I have not always gotten along with my sister Suzanne. When she was in high school we fought all the time! What are sisters supposed to do that are that age right?! When she went away to college is when I finally started to recognize all of her amazing gifts and talents. I regret not getting to know her better when we were younger, but yeah, I already covered that. She recently referred to herself as a jack of all trades, master of none, but she’s isn’t totally correct in that. While yes she is extremely musically talented and very creative, she is a master mother! Her little boy adores her (so does her Husband!) and he is so intelligent and insightful. Sometimes I just have to stand back in awe of some of things that he does and says.
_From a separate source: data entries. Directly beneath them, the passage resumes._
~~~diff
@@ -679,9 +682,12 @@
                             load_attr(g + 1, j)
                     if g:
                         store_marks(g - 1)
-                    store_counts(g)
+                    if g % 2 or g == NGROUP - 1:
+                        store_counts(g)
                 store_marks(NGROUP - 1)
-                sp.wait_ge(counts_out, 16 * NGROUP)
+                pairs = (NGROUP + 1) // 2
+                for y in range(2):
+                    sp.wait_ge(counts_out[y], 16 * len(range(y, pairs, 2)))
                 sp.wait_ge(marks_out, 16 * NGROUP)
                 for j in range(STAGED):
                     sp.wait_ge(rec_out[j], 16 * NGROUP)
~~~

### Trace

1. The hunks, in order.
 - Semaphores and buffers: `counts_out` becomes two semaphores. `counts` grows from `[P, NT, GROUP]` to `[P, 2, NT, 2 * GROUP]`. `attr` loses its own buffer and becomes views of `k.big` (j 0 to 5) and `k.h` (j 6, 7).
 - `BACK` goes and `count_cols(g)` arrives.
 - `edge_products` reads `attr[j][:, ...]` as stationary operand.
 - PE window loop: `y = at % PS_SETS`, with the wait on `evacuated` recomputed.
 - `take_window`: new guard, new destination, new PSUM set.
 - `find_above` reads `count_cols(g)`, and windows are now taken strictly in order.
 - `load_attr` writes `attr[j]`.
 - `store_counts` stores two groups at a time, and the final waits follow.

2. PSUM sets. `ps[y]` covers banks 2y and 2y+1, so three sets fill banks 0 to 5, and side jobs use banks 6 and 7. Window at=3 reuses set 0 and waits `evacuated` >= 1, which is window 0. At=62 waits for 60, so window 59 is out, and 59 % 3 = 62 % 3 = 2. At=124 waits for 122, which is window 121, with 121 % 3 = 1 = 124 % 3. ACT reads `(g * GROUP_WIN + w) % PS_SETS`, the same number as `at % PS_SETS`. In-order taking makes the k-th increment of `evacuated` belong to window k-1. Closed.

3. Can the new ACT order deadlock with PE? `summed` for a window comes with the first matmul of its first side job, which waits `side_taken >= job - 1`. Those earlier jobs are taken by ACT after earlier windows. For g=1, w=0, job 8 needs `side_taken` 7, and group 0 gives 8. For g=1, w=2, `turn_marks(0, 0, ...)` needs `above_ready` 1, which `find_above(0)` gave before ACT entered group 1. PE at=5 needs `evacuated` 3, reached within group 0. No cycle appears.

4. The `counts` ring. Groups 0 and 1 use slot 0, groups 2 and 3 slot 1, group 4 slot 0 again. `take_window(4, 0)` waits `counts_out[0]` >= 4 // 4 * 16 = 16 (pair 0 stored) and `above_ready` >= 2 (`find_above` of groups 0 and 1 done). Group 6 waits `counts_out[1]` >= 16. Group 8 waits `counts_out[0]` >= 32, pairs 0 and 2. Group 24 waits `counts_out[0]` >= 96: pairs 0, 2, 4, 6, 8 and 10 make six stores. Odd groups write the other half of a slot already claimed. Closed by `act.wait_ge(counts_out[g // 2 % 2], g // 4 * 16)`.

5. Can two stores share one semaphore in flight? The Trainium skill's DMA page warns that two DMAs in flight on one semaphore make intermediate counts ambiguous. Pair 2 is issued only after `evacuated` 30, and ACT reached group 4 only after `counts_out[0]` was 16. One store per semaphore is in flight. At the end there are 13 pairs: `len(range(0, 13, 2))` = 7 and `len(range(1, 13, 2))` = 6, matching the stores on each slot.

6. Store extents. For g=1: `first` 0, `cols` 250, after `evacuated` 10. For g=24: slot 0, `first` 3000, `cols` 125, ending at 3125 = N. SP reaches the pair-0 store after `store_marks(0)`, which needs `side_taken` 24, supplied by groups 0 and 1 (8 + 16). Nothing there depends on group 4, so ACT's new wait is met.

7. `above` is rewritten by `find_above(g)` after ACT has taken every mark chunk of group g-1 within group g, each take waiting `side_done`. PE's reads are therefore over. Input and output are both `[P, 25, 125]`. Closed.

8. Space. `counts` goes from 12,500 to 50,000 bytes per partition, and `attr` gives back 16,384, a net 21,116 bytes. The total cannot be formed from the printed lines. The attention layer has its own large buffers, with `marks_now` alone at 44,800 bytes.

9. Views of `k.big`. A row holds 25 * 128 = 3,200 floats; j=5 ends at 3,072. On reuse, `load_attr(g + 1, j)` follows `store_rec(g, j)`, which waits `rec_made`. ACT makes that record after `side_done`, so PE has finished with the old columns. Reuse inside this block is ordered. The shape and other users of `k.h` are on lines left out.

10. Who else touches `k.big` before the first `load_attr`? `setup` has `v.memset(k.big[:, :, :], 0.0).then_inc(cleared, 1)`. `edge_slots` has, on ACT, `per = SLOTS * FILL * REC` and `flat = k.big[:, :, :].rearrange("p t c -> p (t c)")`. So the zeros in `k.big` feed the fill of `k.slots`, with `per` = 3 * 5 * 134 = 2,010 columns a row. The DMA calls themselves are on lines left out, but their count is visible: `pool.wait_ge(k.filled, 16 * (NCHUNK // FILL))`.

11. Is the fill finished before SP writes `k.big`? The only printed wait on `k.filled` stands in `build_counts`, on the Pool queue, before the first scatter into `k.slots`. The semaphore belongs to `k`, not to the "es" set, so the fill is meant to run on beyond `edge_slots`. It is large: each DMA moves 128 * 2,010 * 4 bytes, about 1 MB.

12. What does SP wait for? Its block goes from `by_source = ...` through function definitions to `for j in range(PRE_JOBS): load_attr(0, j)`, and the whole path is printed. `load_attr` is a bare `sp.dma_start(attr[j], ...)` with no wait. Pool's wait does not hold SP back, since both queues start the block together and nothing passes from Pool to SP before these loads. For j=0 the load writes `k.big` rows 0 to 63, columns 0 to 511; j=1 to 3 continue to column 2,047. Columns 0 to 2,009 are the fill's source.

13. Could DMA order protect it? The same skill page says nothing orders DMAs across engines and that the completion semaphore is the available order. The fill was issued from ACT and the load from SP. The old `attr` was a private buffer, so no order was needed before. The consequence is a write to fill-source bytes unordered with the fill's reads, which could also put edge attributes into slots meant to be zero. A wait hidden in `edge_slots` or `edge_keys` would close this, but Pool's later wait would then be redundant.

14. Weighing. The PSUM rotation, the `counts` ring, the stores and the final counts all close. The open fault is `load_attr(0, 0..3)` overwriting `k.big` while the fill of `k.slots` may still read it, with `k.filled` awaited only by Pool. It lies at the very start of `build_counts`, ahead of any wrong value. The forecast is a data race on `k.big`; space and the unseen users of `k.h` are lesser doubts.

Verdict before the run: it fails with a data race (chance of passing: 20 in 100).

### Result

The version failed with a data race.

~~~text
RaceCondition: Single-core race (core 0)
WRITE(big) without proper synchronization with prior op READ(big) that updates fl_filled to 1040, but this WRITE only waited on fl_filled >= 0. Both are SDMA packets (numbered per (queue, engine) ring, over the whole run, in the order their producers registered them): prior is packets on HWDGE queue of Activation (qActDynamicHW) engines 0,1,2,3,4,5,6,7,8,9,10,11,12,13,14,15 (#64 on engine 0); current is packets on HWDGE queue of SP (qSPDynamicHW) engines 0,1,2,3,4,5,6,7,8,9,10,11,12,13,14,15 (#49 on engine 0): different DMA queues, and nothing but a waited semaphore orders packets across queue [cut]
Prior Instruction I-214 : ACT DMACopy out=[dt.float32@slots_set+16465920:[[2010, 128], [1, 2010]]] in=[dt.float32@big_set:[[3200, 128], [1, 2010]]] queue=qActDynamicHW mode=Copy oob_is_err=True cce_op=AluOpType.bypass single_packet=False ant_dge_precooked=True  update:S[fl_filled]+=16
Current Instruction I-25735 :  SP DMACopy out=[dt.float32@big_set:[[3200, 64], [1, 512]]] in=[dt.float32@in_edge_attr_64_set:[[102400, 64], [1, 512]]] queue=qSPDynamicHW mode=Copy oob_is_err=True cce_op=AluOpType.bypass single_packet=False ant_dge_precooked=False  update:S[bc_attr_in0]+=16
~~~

Suzanne has an uncanny memory and her little boy has inherited that. You can tell him something and he will remember if forever! On her birthday she wrote that she didn’t picture her life as a mother with a full family. She pictured it singing Opera and travelling. While she would have been an amazing Opera singer and could still be, I know that she is right where the Lord wants her to be. She is an example to me of having the courage to try new things and to reach outside of the box while continuing the work set out for you. She doesn’t really let anything stop her from exploring new territory! She’s done music; including the French horn, tuba, drum major, opera singing, broadwayish musicals, choirs and instructing voice lessons, become a digital scrapbook designer, makes and sells children’s clothing and is a budding photographer, to list a few. I do believe that she inherited our Father’s need to learn new things and put them to use and to just figure out how things work. Suzanne’s drive to expand her horizon while being a fantastic Mother and wife is one reason why she is a pillar of strength in my life.
There have been many more women in my life that are examples of faith, courage, strength, honesty, love and respect to name a few. To all of those women, and to these women in particular, thank you for making me who I am today and the kind of wife and mother that I hope to be in the future. I love you all!